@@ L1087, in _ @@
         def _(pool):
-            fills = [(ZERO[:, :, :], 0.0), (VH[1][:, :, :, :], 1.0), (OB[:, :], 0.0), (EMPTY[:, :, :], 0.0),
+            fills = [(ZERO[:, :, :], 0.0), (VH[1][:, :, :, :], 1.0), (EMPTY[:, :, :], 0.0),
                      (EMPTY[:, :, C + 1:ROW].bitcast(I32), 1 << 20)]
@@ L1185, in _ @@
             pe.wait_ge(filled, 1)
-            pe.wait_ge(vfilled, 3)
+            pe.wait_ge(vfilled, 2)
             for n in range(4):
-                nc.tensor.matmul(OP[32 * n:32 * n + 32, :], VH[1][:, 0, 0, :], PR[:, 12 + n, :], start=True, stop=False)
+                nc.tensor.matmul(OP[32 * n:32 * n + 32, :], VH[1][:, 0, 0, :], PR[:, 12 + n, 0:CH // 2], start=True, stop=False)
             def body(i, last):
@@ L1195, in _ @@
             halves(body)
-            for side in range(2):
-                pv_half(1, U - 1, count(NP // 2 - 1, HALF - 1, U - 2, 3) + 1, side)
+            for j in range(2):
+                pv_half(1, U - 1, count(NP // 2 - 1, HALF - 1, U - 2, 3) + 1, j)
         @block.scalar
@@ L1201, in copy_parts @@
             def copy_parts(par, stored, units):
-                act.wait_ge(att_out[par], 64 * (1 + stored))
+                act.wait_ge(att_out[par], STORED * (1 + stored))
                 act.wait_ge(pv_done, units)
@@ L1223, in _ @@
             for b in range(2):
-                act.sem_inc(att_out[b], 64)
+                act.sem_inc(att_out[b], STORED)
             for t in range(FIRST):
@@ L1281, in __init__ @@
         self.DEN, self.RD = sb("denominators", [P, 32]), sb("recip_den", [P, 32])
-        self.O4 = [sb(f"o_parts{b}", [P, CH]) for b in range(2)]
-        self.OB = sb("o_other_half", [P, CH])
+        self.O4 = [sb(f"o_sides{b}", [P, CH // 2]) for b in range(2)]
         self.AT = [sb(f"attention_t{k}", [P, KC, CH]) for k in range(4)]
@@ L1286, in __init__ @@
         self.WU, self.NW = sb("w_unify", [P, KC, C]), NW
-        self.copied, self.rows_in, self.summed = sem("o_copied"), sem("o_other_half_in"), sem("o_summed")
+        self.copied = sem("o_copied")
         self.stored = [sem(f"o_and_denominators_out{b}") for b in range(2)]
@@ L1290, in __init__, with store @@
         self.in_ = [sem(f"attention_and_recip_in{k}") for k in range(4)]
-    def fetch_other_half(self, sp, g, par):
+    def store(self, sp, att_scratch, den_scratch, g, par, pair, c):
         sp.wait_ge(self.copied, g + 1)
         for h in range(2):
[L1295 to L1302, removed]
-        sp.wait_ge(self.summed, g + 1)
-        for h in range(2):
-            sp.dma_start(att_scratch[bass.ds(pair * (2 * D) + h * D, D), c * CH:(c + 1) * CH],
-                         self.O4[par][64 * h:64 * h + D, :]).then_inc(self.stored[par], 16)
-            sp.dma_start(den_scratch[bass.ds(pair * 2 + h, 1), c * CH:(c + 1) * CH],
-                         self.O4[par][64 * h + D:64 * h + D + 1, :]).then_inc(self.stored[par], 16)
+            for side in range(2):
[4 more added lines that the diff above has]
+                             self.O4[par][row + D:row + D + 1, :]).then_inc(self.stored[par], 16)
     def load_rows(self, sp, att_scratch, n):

---

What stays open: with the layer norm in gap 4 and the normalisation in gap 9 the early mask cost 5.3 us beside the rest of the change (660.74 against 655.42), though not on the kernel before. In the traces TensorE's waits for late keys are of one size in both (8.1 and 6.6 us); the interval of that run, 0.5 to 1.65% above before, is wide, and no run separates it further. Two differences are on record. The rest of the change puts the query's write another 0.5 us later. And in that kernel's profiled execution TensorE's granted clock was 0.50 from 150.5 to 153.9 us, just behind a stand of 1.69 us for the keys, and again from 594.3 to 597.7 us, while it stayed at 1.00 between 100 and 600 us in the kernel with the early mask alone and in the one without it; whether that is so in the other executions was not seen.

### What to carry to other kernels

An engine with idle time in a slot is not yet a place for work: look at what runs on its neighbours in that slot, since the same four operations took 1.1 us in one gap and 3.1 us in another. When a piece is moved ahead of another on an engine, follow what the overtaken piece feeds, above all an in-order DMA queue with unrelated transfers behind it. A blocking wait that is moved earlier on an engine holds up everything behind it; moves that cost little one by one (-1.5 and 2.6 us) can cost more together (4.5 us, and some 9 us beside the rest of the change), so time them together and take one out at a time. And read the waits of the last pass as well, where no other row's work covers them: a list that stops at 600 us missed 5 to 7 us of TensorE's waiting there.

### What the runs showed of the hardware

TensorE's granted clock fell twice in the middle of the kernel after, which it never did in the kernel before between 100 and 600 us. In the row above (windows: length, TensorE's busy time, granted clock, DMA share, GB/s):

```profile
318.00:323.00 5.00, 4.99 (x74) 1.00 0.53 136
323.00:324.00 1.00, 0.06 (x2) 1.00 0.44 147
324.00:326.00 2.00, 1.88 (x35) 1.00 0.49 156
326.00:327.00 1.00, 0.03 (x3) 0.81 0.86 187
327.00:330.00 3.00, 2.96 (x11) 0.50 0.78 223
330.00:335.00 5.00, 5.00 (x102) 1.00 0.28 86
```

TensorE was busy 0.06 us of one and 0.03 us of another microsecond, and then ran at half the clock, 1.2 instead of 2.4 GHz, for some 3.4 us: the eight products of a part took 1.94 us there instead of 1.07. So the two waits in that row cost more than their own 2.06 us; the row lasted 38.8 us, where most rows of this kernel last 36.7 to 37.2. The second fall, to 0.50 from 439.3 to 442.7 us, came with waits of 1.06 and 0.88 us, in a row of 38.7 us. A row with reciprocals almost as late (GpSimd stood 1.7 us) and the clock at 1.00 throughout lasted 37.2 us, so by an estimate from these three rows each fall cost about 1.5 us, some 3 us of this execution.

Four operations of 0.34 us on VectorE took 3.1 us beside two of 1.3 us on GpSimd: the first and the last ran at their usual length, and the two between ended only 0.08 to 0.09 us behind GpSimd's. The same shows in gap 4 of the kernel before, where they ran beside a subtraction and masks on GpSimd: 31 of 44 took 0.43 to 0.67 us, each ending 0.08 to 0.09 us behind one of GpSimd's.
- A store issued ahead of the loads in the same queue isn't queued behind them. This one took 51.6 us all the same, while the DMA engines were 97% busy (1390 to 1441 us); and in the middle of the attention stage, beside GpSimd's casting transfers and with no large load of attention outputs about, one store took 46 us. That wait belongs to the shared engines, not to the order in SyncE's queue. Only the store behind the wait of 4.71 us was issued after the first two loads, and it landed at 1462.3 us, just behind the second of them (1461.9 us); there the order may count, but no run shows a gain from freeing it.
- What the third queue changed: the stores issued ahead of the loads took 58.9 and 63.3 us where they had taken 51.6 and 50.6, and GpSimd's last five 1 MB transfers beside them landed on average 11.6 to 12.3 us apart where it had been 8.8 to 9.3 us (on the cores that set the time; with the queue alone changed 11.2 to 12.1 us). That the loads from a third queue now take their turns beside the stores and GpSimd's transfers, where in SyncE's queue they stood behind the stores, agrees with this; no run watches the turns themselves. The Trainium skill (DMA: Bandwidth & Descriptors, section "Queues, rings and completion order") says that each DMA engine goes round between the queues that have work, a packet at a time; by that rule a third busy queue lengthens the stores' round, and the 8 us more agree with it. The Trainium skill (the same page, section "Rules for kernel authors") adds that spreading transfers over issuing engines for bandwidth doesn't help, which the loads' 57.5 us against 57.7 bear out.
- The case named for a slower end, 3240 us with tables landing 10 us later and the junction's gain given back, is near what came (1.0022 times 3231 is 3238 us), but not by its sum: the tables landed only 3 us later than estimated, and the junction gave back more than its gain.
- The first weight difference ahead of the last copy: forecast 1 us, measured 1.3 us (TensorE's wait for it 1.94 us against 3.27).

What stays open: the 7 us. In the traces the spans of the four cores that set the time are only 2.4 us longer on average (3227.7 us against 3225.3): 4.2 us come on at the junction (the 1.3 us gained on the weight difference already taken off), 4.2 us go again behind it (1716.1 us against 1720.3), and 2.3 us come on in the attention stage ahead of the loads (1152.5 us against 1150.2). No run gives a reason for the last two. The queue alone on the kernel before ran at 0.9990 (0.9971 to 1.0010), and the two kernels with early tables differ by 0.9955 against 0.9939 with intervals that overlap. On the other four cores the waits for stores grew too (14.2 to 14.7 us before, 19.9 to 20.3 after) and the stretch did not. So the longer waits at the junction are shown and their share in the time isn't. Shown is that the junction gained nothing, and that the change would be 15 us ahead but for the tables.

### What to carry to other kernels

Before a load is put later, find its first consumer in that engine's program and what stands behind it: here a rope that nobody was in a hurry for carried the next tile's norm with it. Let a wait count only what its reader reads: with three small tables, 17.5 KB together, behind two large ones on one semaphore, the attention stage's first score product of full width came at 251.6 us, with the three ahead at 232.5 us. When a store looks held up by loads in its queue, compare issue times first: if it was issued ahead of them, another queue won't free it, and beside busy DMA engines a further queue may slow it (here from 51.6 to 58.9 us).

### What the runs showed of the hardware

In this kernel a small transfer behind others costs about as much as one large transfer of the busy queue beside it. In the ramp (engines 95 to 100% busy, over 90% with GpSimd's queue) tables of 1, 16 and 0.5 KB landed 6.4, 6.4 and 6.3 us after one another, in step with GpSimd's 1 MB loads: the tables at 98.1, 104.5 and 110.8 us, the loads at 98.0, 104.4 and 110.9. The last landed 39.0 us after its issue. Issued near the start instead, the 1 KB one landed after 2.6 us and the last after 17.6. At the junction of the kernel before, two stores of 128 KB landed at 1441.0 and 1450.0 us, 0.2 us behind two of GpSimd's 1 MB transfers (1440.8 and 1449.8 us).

==

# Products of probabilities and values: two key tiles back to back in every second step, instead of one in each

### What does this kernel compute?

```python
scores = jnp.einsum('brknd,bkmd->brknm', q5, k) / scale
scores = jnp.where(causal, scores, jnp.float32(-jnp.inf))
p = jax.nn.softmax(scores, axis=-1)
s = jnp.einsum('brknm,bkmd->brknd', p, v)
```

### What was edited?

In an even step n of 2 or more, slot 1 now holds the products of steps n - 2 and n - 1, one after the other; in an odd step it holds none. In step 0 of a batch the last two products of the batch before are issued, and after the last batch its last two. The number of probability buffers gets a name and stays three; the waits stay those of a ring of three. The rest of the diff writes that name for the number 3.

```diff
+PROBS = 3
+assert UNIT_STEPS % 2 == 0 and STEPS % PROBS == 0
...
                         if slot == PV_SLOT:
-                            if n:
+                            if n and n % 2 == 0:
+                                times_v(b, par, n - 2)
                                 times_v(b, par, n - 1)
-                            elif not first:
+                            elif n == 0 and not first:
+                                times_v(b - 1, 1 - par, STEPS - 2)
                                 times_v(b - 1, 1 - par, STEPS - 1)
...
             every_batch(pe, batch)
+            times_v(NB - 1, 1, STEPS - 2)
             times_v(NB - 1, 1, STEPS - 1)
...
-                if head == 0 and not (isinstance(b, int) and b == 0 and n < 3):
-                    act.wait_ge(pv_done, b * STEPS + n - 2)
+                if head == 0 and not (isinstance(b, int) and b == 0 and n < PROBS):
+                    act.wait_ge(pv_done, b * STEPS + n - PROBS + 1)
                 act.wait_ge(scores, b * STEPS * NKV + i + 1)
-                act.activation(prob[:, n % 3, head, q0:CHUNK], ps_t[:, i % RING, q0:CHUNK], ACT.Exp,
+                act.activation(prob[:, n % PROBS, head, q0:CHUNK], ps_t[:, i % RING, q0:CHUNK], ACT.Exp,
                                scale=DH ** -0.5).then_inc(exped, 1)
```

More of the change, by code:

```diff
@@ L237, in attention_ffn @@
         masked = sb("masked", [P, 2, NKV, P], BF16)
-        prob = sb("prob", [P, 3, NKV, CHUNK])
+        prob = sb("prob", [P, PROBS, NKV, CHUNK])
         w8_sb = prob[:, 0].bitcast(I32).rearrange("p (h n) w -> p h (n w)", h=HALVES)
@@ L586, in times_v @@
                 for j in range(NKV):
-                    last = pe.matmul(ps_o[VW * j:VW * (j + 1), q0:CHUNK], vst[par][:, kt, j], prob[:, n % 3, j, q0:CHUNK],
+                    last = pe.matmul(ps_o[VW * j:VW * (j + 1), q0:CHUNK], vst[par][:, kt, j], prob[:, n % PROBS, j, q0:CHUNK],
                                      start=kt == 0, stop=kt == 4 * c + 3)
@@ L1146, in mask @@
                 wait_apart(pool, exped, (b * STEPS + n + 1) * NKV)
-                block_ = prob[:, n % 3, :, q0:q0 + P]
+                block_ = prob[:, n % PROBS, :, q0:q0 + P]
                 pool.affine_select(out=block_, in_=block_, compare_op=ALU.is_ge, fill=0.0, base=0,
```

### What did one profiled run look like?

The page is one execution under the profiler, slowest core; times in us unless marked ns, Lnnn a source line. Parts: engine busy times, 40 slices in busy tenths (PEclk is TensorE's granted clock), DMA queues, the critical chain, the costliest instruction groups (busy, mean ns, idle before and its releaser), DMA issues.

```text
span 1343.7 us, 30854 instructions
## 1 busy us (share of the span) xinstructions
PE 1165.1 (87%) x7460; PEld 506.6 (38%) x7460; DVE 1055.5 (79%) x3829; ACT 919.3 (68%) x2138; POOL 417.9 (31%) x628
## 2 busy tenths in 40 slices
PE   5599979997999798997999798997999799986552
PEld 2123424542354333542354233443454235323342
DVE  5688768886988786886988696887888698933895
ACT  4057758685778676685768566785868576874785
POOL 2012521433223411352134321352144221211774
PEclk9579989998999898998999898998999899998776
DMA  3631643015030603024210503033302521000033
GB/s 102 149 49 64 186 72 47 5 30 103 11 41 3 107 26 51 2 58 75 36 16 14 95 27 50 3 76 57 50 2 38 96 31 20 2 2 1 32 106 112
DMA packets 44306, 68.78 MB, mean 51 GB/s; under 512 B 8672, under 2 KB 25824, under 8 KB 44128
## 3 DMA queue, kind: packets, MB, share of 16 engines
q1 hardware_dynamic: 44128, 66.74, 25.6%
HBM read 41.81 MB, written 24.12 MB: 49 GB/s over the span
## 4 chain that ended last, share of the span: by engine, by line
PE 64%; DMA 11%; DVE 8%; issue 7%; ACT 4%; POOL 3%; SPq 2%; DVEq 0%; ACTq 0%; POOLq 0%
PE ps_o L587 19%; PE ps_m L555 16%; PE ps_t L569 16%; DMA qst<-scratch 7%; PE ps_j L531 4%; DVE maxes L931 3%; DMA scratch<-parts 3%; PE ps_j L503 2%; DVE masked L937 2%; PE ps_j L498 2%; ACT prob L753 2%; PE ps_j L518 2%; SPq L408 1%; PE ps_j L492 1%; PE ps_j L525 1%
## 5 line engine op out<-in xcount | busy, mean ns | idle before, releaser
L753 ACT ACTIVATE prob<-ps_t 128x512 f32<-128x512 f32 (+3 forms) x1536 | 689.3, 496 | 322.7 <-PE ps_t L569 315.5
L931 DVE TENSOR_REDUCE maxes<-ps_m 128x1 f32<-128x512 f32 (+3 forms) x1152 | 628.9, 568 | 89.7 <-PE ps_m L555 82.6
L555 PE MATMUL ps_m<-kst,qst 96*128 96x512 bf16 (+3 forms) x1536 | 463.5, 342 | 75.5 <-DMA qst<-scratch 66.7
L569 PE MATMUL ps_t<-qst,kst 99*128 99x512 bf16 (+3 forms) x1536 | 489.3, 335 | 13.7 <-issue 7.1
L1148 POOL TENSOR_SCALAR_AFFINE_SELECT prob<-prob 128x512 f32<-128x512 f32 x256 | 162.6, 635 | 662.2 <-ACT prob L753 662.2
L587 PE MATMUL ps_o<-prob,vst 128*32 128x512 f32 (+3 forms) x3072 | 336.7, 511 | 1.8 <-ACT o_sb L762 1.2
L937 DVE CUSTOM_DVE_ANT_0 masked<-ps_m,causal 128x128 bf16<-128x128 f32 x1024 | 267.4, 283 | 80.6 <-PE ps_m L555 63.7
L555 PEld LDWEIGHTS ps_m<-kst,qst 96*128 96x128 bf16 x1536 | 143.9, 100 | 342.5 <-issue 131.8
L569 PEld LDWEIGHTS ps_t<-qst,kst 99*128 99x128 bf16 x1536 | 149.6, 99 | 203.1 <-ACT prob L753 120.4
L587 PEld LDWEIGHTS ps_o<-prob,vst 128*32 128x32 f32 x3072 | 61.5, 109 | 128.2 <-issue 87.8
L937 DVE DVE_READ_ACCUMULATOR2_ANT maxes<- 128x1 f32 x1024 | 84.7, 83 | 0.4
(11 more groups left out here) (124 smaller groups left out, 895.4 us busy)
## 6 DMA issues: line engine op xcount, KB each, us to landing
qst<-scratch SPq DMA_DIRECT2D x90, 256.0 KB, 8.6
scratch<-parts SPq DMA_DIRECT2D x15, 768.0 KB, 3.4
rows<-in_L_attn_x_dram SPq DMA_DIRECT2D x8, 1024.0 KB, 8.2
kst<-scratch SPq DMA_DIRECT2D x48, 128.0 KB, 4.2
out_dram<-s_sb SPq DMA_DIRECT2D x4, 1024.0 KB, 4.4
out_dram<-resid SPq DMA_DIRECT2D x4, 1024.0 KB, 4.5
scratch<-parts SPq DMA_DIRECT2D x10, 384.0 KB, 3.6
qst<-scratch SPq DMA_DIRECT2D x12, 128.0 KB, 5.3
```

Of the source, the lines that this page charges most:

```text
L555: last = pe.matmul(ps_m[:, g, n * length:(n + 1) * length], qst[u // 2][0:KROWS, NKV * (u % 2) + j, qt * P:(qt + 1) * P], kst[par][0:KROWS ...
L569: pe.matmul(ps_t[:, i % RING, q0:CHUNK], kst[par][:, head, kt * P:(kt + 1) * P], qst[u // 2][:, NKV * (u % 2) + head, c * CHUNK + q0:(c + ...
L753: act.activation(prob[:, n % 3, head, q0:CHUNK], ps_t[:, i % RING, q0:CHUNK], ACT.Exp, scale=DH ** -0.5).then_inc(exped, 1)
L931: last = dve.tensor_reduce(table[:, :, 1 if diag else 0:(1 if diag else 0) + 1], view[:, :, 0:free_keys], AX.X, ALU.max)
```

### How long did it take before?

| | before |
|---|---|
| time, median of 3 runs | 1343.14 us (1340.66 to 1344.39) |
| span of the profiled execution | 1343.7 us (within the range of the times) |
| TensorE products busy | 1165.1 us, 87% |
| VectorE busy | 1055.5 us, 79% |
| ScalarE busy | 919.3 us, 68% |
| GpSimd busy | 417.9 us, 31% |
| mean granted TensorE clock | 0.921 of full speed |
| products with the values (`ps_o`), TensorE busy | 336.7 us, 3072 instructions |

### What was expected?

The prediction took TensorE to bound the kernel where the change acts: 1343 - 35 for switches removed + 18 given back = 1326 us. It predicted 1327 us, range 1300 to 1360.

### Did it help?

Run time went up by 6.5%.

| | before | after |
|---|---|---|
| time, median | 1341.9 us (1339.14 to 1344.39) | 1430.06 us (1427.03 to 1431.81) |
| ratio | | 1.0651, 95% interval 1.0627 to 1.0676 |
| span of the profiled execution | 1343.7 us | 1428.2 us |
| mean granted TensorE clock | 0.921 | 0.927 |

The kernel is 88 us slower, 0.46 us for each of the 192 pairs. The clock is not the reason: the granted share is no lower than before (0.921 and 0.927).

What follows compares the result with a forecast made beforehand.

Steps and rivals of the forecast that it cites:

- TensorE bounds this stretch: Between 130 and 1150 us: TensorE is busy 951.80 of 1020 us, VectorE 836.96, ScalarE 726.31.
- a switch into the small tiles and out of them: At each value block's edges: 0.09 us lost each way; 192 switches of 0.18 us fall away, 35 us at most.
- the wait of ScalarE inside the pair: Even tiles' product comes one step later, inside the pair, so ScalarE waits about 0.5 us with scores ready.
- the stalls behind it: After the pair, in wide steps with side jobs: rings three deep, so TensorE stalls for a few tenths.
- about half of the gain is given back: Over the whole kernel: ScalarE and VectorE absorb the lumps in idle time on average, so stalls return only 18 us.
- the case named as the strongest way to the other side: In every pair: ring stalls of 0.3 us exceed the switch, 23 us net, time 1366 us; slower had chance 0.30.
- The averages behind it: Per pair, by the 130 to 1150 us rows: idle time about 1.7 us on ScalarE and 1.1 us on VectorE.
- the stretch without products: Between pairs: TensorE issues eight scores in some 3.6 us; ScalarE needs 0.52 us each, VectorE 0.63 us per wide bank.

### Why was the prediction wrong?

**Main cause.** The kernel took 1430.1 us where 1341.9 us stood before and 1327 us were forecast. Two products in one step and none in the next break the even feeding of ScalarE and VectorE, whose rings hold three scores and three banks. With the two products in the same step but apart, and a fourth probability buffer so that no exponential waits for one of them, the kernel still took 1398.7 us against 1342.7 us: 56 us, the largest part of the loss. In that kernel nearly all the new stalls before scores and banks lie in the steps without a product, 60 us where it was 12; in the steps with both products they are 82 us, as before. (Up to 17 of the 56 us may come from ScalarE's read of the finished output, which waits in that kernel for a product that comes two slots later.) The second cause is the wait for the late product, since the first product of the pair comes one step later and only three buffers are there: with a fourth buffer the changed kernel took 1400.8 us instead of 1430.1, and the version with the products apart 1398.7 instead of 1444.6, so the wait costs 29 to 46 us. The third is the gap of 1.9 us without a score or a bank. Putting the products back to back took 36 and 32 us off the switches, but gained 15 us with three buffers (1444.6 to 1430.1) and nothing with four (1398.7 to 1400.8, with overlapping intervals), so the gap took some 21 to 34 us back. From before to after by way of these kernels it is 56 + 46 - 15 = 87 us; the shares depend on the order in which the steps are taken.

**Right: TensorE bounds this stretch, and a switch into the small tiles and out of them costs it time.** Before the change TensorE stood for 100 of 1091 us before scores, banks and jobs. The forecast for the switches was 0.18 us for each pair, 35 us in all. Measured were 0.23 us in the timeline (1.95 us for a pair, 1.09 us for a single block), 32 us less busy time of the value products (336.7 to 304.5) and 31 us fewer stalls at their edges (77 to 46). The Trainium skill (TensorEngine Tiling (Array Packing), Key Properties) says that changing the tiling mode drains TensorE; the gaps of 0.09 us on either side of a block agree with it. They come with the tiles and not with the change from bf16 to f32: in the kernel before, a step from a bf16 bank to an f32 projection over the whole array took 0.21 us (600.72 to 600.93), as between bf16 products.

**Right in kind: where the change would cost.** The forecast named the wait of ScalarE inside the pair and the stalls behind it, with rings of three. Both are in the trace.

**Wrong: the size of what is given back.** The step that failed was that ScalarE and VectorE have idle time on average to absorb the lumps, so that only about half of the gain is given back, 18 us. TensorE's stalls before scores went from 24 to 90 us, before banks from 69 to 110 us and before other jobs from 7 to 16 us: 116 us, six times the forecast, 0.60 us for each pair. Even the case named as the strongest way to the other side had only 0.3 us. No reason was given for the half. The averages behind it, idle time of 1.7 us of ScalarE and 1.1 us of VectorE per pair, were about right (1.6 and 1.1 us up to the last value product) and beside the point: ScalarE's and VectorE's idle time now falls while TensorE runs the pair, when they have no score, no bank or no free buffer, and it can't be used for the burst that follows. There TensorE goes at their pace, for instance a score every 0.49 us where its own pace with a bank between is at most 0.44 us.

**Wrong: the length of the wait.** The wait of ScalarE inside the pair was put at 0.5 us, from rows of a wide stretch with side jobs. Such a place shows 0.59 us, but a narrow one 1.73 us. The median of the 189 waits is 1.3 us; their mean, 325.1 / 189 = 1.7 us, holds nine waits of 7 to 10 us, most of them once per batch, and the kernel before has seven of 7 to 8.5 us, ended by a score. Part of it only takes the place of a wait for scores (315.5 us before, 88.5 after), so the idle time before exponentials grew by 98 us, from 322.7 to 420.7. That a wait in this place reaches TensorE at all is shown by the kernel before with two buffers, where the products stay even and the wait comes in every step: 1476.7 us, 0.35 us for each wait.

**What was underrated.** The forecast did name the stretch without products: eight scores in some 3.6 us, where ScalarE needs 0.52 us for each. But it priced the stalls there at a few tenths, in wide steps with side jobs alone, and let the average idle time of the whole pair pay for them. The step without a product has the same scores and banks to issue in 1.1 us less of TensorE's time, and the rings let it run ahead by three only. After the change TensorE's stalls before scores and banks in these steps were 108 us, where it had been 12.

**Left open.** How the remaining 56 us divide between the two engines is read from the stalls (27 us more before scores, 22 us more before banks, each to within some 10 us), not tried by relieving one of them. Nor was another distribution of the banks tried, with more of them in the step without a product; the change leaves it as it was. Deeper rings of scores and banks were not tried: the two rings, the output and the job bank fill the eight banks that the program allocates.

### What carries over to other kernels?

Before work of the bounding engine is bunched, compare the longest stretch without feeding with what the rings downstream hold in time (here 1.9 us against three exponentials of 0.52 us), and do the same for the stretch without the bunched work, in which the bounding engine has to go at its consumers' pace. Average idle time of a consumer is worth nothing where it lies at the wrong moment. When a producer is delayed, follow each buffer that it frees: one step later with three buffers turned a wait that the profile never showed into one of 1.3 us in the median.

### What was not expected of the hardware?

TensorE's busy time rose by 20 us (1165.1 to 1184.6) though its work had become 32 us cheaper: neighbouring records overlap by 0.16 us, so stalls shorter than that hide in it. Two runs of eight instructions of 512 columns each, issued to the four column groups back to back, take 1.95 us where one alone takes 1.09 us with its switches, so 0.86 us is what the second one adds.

Action item.
Copy out all lines of the material above in which "True" occurs.

Written response.
-                nc.tensor.matmul(OP[32 * n:32 * n + 32, :], VH[1][:, 0, 0, :], PR[:, 12 + n, :], start=True, stop=False)
+                nc.tensor.matmul(OP[32 * n:32 * n + 32, :], VH[1][:, 0, 0, :], PR[:, 12 + n, 0:CH // 2], start=True, stop=False)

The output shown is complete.